Dei due giovani seminaristi ricoverati in ospedale come malati, Jaime Falgarona e Atanasio Vidaurreta, i loro compagni di prigione ricordano come, dopo la mezzanotte del 18, quando furono chiamati in ospedale, confessarono a un sacerdote prigioniero e, insieme a diversi altri sacerdoti e laici cattolici, furono condotti, senza processo, al martirio.
Il riconoscimento del loro eroismo di fronte al martirio è stato riconosciuto fin dal primo momento dalla città di Barbastro e dalla Congregazione clarettiana. Era molto chiaro, sia nella testimonianza del loro martirio che nei loro scritti, il loro amore appassionato e senza riserve per Gesù Cristo, la loro devozione filiale al Cuore di Maria, la loro appartenenza gioiosa e impegnata alla Chiesa e alla Congregazione, il loro profondo affetto per le loro famiglie e il loro desiderio di riconciliazione e perdono per coloro che hanno tolto loro la vita.
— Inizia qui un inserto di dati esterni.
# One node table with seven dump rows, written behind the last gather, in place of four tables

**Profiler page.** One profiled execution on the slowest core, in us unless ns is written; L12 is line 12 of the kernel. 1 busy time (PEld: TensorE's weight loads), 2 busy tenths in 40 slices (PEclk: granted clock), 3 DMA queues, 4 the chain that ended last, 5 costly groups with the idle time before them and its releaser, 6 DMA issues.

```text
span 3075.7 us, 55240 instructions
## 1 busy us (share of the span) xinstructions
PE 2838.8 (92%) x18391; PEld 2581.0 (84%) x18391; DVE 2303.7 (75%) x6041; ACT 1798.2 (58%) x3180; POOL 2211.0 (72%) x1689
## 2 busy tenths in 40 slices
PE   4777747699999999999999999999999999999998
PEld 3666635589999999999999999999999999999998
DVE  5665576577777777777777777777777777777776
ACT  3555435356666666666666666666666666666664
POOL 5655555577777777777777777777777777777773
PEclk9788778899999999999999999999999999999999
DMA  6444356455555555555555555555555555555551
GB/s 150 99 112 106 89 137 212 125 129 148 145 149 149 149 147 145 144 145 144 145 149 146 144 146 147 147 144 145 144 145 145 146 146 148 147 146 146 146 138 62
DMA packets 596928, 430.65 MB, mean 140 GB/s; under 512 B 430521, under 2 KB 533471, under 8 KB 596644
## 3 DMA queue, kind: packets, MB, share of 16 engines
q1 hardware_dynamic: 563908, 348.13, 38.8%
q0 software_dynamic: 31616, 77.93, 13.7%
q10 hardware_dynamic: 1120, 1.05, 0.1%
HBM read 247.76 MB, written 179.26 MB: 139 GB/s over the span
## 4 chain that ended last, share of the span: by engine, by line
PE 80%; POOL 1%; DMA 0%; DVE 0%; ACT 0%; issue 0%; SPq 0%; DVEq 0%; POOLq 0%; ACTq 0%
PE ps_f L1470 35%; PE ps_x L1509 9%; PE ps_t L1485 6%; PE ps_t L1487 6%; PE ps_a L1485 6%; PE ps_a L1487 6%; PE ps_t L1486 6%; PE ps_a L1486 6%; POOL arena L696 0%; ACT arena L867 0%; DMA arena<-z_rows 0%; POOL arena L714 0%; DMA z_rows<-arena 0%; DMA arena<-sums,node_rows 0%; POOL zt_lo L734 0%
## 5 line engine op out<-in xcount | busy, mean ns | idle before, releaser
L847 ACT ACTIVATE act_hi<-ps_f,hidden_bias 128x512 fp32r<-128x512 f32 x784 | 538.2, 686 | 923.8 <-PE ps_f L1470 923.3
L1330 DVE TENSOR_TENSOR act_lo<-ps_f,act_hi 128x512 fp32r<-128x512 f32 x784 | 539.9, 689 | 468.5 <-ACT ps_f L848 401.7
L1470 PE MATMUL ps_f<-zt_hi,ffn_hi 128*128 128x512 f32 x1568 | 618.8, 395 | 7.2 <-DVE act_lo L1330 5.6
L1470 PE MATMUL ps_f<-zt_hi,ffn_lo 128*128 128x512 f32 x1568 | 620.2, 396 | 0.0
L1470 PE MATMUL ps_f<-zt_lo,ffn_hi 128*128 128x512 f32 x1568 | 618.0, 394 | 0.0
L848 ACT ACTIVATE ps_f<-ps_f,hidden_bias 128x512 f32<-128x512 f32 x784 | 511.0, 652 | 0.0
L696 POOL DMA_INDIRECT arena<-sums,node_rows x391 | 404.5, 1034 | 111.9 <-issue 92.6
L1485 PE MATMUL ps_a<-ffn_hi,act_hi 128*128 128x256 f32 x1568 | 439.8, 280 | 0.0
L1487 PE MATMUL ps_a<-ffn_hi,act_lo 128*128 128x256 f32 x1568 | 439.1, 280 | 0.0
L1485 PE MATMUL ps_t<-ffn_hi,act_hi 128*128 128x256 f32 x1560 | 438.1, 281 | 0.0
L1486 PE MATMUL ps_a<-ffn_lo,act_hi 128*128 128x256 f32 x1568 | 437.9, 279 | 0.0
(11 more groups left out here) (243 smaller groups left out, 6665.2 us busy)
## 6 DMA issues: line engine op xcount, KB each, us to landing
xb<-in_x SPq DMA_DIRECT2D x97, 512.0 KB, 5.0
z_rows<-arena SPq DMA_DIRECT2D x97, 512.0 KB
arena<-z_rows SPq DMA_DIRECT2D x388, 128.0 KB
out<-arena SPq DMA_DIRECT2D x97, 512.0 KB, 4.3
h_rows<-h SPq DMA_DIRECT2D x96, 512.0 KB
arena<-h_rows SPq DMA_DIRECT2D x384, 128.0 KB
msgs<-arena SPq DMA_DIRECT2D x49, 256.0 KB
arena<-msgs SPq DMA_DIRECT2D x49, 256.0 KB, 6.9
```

Eredi dello spirito apostolico di Sant’Antonio Maria Claret, erano stati attenti alle sfide missionarie del loro tempo, si erano mostrati sensibili ai più svantaggiati del loro tempo, gli operai, e si stavano preparando con entusiasmo e uno sguardo universale per un ministero che era già vicino.